On the numerical quadrature of weakly singular oscillatory integral and its fast implementation

TL;DR

This paper introduces a fast, accurate Clenshaw-Curtis-Filon-type method for numerically integrating weakly singular oscillatory integrals with Fourier and Hankel kernels, leveraging recurrence relations and efficient computation of modified moments.

Contribution

It develops a new recurrence relation-based approach for computing modified moments, enabling efficient and accurate quadrature of weakly singular oscillatory integrals with theoretical error bounds.

Findings

Method achieves $O(N \, \log N)$ computational complexity.

Numerical results confirm high accuracy and efficiency.
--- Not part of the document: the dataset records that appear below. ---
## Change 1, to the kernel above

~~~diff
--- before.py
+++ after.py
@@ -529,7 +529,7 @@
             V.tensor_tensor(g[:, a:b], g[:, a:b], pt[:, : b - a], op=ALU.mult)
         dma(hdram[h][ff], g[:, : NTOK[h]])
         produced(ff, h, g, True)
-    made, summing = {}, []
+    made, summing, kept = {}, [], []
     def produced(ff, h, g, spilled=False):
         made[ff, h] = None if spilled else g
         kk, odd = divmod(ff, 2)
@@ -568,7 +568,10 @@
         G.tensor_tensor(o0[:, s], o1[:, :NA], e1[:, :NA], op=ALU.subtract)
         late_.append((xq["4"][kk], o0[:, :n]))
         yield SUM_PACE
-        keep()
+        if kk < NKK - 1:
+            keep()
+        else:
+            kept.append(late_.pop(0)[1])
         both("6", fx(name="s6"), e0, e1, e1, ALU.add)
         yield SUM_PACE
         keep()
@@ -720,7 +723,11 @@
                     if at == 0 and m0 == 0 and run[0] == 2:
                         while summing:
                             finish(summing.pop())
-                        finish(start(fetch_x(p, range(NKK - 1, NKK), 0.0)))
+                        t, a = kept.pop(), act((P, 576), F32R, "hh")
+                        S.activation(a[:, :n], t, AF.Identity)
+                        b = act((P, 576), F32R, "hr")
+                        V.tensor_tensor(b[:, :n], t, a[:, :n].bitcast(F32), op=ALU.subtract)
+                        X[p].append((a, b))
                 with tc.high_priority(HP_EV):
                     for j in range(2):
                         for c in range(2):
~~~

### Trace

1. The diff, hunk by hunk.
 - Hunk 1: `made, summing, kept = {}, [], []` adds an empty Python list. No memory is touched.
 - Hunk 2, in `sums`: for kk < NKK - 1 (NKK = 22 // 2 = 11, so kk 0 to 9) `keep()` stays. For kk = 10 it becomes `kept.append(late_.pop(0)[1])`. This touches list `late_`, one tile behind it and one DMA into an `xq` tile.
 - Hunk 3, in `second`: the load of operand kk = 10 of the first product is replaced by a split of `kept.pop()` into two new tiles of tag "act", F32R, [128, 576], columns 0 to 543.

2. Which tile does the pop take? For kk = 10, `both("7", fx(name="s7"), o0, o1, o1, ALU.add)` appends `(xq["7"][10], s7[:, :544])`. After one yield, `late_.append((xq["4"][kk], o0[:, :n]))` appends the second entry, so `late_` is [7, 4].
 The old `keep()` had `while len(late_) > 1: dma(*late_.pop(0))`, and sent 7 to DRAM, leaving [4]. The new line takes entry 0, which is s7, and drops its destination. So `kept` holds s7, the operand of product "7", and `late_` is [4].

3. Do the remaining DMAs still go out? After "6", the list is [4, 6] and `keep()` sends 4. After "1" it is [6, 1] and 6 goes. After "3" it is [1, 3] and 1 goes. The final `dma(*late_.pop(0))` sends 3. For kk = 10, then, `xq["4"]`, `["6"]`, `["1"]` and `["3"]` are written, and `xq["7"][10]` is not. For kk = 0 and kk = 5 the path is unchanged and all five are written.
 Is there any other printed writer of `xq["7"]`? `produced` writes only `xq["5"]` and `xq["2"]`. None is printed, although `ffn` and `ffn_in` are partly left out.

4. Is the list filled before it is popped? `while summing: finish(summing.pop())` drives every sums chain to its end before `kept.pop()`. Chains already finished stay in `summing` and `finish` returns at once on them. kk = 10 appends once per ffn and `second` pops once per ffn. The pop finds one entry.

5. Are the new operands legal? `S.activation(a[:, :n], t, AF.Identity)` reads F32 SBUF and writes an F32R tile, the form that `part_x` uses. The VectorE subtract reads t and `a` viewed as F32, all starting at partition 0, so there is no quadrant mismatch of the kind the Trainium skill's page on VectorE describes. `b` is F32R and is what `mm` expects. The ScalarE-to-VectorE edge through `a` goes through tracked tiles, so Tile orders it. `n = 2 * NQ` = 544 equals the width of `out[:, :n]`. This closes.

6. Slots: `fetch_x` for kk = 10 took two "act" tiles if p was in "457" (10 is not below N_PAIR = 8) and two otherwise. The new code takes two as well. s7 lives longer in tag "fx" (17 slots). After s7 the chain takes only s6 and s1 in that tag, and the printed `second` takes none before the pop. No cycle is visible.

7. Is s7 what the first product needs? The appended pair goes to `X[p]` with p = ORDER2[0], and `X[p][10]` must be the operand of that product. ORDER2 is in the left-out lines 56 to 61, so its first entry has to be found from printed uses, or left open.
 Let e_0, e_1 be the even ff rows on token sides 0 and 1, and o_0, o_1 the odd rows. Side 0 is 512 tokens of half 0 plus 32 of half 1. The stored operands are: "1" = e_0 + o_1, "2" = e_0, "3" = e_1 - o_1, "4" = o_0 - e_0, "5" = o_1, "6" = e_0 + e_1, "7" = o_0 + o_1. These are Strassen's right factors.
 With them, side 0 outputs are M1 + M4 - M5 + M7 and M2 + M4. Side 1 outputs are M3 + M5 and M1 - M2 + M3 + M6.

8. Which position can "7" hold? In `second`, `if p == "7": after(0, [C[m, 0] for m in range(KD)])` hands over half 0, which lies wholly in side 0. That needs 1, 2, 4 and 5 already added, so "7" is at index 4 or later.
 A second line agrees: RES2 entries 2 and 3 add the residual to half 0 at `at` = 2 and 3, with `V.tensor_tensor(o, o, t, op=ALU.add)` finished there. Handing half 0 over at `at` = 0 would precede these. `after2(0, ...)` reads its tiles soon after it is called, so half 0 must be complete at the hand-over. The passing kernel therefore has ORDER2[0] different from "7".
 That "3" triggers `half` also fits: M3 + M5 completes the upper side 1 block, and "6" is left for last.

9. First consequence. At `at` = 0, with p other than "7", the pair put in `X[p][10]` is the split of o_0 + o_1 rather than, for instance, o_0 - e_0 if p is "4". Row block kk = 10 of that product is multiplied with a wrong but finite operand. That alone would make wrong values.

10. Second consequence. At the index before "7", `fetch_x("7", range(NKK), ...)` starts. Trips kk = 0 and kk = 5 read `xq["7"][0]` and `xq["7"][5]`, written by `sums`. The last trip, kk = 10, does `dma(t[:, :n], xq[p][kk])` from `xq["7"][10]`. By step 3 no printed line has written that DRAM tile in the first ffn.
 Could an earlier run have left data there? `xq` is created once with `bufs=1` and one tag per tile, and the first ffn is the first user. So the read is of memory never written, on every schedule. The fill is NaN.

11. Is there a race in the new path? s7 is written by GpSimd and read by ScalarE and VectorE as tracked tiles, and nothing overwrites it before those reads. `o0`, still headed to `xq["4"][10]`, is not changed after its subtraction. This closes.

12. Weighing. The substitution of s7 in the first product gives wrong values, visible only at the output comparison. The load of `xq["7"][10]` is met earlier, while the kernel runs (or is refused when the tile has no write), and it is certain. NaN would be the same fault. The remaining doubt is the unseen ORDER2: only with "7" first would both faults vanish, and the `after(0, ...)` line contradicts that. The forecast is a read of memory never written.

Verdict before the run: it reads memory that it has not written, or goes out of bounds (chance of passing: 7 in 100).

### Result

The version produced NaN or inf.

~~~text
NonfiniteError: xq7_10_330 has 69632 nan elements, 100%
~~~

Error bounds demonstrate effectiveness for high-frequency integrals.

Abstract

In this paper, we present a Clenshaw-Curtis-Filon-type method for the weakly singular oscillatory integral with Fourier and Hankel kernels. By interpolating the non-oscillatory and nonsingular part of the integrand at $(N+1)$ Clenshaw-Curtis points, the method can be implemented in $O(N\log N)$ operations. The method requires the accurate computation of modified moments. We first give a method for the derivation of the recurrence relation for the modified moments, which can be applied to the derivation of the recurrence relation for the modified moments corresponding to other type oscillatory integrals. By using recurrence relation, special functions and classic quadrature methods, the modified moments can be computed accurately and efficiently. Then, we present the corresponding error bound in inverse powers of frequencies $k$ and $\omega$ for the proposed method. Numerical examples are provided to support the theoretical results and show the efficiency and accuracy of the method.